Investment Bankers and M&A Attorneys: The Deal Dream Team


Why you need them both.

Mergers and acquisitions (M&A) transactions are as complex as they are tricky to navigate. Each is different, with varying dynamics influenced by factors unique to the businesses involved. These variations can include proprietary technologies & processes, critical employee risk, shareholder goals, tax considerations, and more, which can significantly affect a deal’s approach and outcome.

Despite the complexity, some business owners try to handle M&A without professional advisors. For most, this is their first, or perhaps second, deal. Due to their limited experience, critical legal and financial issues may be overlooked, and money left on the table. A professional team of advisors who have completed hundreds of transactions brings the experience needed for success. Business issues and positioning led by the investment banker and legal points driven by the M&A attorney are critical to building, capturing, and preserving value throughout a deal.

Every company and every transaction have issues, and it’s essential to find and resolve potential problems quickly while keeping the forward momentum of multiple deal aspects. The buyer often wants one thing and the seller desires something completely different. The two are often mutually exclusive. The investment banker and M&A attorney have likely worked through and resolved similar opposing factors before and relying on their experience from hundreds of deals are able to craft a business and legal construct that can satisfy both parties. In other cases, it requires insight into the impact on the transaction, the selling shareholders, and the operations, along with a legal understanding of how everything will work long after a transaction is completed to develop the right solution.
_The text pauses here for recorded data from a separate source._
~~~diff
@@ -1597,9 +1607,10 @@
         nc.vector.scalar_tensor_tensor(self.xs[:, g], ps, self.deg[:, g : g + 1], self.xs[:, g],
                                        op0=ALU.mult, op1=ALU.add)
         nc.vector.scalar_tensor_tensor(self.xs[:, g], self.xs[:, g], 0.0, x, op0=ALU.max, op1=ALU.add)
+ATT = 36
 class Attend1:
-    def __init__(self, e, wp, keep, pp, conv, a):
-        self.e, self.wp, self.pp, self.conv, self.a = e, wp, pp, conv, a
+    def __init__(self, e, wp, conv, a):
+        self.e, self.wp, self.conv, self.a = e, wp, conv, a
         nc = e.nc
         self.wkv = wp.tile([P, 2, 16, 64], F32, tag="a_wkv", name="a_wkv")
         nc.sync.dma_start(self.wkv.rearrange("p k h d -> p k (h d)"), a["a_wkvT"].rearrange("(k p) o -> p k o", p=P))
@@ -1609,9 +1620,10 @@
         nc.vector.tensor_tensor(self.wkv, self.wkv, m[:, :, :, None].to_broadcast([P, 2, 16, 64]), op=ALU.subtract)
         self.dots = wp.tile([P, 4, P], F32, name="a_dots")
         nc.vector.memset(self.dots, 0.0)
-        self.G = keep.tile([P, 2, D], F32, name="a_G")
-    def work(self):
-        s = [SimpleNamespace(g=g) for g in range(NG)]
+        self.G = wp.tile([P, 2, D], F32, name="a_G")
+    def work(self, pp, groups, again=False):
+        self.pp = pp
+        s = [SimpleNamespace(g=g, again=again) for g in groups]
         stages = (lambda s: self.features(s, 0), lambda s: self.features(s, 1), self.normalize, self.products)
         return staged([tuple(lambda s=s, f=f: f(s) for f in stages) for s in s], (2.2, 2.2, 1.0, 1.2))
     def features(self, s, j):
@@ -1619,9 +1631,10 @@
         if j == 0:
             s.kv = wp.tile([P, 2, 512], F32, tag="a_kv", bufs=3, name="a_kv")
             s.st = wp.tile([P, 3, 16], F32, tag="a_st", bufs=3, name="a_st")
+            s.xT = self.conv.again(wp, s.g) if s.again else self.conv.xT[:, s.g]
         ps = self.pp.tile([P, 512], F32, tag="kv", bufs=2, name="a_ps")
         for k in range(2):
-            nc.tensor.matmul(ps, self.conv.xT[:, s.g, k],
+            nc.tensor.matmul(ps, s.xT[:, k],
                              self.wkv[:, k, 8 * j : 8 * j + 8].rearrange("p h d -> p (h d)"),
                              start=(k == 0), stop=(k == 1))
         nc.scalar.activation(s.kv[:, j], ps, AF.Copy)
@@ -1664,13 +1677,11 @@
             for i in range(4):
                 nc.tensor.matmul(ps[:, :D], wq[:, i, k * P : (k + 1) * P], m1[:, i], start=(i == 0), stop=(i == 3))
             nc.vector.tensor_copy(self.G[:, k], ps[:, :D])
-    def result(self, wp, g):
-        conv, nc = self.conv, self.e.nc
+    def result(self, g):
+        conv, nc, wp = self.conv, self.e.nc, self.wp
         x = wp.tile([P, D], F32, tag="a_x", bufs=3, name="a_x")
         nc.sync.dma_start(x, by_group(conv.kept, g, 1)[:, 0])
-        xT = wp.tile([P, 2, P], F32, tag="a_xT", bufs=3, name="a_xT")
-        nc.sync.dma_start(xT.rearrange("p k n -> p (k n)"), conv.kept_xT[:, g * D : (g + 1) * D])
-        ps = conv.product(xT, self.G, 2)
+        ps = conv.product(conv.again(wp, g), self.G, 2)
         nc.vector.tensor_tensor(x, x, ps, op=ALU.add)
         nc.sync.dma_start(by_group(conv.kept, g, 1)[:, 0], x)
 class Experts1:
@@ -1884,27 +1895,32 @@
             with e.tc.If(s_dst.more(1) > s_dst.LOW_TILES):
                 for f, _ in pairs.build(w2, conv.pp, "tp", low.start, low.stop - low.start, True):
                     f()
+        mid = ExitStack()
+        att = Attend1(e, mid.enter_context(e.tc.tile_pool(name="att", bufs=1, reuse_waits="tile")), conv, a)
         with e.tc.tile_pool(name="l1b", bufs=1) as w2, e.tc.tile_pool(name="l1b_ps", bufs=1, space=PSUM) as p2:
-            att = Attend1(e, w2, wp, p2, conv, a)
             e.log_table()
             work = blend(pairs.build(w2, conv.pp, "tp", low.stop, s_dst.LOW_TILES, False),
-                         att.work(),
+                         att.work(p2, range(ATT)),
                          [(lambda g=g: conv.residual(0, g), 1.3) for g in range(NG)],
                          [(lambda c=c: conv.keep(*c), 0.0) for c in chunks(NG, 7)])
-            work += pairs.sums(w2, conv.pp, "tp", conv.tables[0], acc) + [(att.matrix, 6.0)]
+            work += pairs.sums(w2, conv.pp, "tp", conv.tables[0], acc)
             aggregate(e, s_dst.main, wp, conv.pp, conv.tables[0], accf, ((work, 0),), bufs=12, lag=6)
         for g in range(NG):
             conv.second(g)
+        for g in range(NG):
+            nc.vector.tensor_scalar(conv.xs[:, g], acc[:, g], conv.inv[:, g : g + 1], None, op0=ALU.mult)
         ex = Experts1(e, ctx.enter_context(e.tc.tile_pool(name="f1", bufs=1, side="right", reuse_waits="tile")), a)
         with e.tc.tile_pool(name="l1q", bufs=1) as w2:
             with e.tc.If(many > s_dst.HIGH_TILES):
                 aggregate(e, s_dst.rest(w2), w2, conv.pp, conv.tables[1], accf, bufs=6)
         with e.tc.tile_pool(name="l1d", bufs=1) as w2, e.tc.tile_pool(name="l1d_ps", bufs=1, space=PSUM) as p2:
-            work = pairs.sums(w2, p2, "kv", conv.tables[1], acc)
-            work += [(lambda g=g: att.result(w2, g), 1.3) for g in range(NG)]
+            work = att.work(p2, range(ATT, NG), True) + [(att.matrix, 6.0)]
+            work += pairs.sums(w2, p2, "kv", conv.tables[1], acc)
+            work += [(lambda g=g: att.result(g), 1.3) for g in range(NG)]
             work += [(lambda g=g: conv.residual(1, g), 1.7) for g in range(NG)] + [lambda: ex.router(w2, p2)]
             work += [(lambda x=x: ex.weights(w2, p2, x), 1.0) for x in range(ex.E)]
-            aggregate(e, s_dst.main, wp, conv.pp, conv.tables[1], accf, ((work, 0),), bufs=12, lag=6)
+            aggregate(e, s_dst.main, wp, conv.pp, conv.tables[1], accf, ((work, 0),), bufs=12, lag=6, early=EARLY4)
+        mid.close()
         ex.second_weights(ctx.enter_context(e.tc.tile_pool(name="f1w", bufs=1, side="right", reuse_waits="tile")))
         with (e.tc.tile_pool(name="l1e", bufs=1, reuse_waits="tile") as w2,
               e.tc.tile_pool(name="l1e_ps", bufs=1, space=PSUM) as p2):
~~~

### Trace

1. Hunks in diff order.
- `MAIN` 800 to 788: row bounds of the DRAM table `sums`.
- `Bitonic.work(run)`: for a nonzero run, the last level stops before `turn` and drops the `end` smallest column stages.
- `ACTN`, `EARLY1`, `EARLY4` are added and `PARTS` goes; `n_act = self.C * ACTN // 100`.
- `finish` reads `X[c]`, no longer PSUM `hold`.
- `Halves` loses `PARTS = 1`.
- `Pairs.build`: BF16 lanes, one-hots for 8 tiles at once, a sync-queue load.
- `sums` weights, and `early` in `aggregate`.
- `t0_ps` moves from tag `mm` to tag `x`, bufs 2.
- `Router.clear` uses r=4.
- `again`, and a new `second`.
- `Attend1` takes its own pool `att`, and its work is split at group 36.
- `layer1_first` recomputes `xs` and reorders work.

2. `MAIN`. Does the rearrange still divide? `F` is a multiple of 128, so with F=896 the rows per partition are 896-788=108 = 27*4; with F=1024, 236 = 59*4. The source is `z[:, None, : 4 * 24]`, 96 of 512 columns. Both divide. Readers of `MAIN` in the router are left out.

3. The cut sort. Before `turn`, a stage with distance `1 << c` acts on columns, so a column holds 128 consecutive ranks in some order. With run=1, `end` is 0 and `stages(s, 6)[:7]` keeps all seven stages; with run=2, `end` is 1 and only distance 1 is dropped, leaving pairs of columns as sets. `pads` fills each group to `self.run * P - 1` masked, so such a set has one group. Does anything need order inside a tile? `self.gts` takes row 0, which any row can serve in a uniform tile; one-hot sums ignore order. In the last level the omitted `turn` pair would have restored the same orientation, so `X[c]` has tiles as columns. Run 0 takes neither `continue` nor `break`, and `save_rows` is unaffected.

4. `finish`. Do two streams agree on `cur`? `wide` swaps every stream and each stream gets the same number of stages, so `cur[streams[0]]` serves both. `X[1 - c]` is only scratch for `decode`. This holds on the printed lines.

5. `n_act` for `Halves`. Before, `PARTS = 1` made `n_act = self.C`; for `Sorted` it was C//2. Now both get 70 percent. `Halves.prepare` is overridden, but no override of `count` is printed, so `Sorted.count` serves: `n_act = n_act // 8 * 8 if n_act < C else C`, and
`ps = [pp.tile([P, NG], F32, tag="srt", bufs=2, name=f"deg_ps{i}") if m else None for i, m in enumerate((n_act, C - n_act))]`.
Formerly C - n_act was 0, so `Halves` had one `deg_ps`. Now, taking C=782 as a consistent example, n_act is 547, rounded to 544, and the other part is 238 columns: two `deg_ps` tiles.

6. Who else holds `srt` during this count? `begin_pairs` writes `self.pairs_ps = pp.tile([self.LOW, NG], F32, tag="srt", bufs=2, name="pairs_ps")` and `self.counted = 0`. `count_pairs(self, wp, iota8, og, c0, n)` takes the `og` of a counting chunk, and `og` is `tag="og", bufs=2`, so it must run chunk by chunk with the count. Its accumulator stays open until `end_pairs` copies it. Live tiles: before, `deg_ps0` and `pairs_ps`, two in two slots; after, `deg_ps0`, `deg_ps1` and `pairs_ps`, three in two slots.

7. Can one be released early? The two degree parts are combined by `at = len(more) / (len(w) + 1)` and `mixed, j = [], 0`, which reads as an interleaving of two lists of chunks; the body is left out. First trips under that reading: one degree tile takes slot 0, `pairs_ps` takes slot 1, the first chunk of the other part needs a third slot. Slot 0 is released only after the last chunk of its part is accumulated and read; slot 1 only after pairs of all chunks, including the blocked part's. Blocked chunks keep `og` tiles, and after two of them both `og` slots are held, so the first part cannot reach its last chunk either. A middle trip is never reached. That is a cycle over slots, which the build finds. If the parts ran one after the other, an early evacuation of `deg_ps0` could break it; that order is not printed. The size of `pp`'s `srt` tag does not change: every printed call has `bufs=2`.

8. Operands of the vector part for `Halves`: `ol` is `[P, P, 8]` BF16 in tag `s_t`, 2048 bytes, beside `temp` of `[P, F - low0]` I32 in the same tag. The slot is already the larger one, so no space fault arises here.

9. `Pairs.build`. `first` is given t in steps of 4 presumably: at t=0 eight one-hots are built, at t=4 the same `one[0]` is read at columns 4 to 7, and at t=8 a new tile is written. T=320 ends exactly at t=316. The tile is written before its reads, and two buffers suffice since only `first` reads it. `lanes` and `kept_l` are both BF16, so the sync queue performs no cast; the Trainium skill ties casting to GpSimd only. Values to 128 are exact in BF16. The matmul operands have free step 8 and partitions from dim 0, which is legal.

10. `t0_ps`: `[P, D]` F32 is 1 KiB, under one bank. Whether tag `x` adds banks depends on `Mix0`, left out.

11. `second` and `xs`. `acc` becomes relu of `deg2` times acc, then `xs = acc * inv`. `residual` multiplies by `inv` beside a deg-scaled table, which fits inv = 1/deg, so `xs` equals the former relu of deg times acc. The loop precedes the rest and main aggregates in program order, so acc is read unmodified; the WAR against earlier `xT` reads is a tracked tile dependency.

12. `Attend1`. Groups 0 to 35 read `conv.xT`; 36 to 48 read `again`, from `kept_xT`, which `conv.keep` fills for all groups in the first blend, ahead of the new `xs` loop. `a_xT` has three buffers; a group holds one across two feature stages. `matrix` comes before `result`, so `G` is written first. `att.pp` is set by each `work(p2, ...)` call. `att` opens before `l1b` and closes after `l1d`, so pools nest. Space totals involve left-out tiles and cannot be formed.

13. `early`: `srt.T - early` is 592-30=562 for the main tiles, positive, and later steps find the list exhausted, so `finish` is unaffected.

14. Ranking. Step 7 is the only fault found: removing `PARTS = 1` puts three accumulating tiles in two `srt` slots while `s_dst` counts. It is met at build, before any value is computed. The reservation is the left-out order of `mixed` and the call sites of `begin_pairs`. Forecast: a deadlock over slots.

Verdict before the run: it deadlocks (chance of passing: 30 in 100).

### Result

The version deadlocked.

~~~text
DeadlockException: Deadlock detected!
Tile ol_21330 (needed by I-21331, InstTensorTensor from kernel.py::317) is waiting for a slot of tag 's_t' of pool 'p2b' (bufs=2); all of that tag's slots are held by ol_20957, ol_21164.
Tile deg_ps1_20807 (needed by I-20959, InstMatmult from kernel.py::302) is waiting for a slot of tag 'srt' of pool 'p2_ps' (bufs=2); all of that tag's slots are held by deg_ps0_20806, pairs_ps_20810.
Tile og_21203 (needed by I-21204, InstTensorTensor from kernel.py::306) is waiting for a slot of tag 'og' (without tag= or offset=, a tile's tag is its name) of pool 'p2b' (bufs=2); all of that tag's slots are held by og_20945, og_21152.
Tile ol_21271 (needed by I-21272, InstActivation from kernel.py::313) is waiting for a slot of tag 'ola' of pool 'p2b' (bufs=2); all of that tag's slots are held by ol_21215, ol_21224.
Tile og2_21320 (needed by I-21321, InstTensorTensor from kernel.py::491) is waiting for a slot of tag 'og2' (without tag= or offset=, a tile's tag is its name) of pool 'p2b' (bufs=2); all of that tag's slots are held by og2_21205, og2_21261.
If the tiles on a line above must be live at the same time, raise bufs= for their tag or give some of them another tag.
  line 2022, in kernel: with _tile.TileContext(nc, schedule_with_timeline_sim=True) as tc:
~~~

More importantly, the best defense is a strong offense, and the combination of an investment banker and an M&A attorney can help identify potential issues before they become a problem. Getting ahead of potential problems and alleviating surprises before going to market or responding to diligence is vital to protecting and securing deal value. Ultimately, the ability to draw on the experience that your investment banker and M&A attorney have on what will get the other side over an issue, comfortable with the explanation or an action plan, is key to a successful deal.

Another aspect of a transaction that relies on this deal team is the negotiations of the details. Negotiations are a crucial aspect of every deal process and details matter. Many details require deep assessment to ensure they match the parties’ intent. Often, ideas and solutions are discussed at a high-level that may sound balanced and appropriate. But the details of definitions, responsibilities, authorities and what is included/excluded may throw the transaction out of balance. Figuring this out upfront is key.

Getting the details of the business deal right is the role of the investment banker. Making sure the legal language matches the business intent is the role of the M&A attorney. When they work together, they create a solution that is viable long after the deal closes.

There is often a robust and meaningful negotiation when the solution is challenging. Effective negotiations rely on the power of connection with the other parties – understanding the issues from the viewpoint of all involved and developing a rapport.

In a transaction, every element has two viewpoints – the business perspective and the legal point of view. Experts in each help the entire team see all points of view – business, legal, and often regulatory. In turn, the different personalities and styles allow you to leverage the banker and lawyer to help advocate for their clients at different times and simultaneously, as well as from multiple channels. They can trade off negotiations at appropriate times in the process to improve the outcome for the client. This tradeoff can look much like a detective drama, with the investment banker being the bad cop and the attorney the good cop during one phase, and when the time is right, switching roles to achieve the desired outcome.

Beyond the required experience set, getting a good transaction done takes considerable time. While trying to run the business, think about managing these discussions, negotiations, and information requests. Most senior executives and business owners have a full schedule and haven’t the time to evaluate materials, determine the best positioning and manage the many back-and-forths of a transaction. Taking on the work of an M&A project will be overwhelming, even with help. Therefore, it’s vital to have an experienced team of advisors who can handle the complexities of the process and day-to-day details, allowing owners to concentrate on their strengths and core competencies. With a reliable team, business owners can be confident that their deals are being guided in the right direction. At the same time, they can focus most of their attention on the organization’s operations and profitability.

The investment banker leads the business aspect of the transaction, preparing to go to market, engaging with potential counterparties, and positioning. They do this with guidance and input from the attorney who leads the deal’s documentation, tax, and regulatory elements. Success depends on them both working together as partners. Along with the client, this trio forms the perfect team to drive success.

Finally, it’s essential to consider the emotional aspect of M&A deals. These transactions can be life-changing and stressful for business owners and shareholders – it’s vital to understand the steps involved and what to expect. Experienced investment banking and legal professionals can help ease stress by offering clear and practical business and legal insights and guidance. Together the investment banker and M&A attorney educate and coach clients on beneficial behaviors during management meetings and negotiations, such as how to dress, their demeanor, and especially what they should or should refrain from saying. A client who’s well-educated on the process feels more in control and confident and is less likely to make a misstep that could harm the transaction.

Overall, a team approach to mergers and acquisitions is necessary, and a strategic partnership between investment bankers and M&A attorneys is well-equipped to navigate the complexities of deals, providing successful outcomes, increased value and needed protections for clients. They’re the M&A dream team.